Records from a data source
★ ★ ★

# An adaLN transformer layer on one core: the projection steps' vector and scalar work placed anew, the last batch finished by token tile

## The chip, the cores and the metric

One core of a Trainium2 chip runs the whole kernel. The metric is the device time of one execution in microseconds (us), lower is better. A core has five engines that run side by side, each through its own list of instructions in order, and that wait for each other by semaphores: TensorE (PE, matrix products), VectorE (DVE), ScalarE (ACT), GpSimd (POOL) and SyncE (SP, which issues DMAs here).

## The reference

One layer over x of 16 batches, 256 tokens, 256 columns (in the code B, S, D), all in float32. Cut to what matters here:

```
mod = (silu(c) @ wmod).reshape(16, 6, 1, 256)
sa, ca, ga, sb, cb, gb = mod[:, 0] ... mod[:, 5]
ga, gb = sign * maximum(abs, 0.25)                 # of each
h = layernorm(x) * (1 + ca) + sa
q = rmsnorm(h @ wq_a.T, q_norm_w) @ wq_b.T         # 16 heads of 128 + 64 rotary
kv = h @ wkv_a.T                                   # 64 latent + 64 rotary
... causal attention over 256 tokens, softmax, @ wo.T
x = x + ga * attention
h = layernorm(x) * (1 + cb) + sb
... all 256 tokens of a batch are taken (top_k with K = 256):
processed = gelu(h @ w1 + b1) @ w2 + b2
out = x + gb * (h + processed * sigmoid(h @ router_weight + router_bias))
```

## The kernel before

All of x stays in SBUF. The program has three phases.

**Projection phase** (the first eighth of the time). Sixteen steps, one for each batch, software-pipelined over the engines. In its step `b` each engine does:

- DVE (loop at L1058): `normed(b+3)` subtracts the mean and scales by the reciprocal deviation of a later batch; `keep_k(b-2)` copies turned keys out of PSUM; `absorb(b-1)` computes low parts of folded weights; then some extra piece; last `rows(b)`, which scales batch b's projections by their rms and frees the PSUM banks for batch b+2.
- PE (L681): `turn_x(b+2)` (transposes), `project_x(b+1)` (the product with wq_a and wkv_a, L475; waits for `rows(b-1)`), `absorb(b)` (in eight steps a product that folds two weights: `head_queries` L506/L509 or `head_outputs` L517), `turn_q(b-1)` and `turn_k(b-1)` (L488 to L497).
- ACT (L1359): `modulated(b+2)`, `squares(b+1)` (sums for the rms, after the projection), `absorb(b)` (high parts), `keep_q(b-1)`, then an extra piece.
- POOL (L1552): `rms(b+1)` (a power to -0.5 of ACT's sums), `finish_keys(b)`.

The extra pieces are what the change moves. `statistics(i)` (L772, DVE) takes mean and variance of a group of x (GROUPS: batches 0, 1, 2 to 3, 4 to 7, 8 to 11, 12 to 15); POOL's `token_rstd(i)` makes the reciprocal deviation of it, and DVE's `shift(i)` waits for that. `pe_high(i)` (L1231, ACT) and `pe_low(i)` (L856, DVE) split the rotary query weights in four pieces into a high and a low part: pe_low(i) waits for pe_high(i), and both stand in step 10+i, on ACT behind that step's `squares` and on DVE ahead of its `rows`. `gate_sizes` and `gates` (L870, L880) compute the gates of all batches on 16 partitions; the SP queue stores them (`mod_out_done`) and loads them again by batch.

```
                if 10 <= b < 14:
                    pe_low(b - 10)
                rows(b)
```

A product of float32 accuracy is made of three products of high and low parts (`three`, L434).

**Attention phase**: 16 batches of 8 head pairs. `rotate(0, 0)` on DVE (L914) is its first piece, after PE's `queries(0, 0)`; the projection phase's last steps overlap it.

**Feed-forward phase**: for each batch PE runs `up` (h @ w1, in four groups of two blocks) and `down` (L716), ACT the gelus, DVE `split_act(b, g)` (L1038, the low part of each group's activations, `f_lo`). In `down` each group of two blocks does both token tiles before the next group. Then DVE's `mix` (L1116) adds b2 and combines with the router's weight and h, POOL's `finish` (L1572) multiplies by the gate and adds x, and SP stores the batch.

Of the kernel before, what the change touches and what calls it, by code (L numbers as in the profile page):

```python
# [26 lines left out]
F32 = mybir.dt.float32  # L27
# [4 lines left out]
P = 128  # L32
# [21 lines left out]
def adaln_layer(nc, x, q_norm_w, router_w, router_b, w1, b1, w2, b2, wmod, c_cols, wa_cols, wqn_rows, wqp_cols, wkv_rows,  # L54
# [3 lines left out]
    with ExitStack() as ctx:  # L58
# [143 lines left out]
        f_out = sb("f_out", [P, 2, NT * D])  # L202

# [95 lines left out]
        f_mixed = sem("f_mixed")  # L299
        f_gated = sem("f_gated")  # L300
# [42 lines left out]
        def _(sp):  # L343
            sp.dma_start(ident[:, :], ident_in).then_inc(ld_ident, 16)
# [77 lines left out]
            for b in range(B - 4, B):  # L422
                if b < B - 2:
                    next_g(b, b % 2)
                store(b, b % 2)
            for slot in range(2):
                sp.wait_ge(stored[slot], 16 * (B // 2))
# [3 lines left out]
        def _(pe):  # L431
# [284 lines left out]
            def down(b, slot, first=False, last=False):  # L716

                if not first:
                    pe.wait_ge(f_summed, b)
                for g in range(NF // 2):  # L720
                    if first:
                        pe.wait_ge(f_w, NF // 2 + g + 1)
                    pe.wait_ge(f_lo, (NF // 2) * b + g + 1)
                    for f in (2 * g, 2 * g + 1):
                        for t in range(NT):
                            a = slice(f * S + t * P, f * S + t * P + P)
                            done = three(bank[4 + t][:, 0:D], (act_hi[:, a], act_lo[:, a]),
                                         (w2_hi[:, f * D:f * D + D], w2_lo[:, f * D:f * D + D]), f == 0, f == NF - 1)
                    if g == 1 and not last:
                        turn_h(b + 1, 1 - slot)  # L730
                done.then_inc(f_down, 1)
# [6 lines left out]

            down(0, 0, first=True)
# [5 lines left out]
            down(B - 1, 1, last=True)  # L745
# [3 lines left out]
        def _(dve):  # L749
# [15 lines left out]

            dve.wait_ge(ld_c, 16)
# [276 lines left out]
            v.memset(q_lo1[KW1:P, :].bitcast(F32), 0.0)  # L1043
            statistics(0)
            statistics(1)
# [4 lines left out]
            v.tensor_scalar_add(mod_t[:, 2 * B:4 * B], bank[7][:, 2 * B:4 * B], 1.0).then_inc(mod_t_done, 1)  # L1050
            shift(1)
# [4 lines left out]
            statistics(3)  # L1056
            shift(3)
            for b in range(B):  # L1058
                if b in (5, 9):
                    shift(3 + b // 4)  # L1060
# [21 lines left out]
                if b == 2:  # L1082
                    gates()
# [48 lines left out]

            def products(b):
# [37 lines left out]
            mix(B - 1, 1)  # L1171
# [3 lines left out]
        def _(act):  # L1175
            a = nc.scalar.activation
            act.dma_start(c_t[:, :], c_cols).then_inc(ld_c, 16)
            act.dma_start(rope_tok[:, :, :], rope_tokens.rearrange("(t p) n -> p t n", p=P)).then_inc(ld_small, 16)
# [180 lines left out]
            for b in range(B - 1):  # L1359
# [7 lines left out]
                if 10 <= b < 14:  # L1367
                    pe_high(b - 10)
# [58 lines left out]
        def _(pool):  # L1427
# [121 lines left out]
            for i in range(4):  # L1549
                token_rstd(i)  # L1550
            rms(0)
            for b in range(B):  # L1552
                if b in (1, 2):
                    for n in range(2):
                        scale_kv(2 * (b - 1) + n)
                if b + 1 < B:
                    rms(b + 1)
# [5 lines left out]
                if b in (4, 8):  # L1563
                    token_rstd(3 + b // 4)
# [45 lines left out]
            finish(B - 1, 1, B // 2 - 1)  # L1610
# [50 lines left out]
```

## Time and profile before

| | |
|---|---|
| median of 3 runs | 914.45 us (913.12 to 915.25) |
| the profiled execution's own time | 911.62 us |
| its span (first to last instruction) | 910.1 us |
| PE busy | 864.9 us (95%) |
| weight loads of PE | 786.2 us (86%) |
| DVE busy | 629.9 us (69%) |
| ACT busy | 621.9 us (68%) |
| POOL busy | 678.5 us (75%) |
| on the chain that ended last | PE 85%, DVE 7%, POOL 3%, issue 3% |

★ ★ ★

» Task to complete: Your answer should consist of copies of the lines above that include the string "with".

» Exercise result:
... all 256 tokens of a batch are taken (top_k with K = 256):
- PE (L681): `turn_x(b+2)` (transposes), `project_x(b+1)` (the product with wq_a and wkv_a, L475; waits for `rows(b-1)`), `absorb(b)` (in eight steps a product that folds two weights: `head_queries` L506/L509 or `head_outputs` L517), `turn_q(b-1)` and `turn_k(b-1)` (L488 to L497).
**Feed-forward phase**: for each batch PE runs `up` (h @ w1, in four groups of two blocks) and `down` (L716), ACT the gelus, DVE `split_act(b, g)` (L1038, the low part of each group's activations, `f_lo`). In `down` each group of two blocks does both token tiles before the next group. Then DVE's `mix` (L1116) adds b2 and combines with the router's weight and h, POOL's `finish` (L1572) multiplies by the gate and adds x, and SP stores the batch.
    with ExitStack() as ctx:  # L58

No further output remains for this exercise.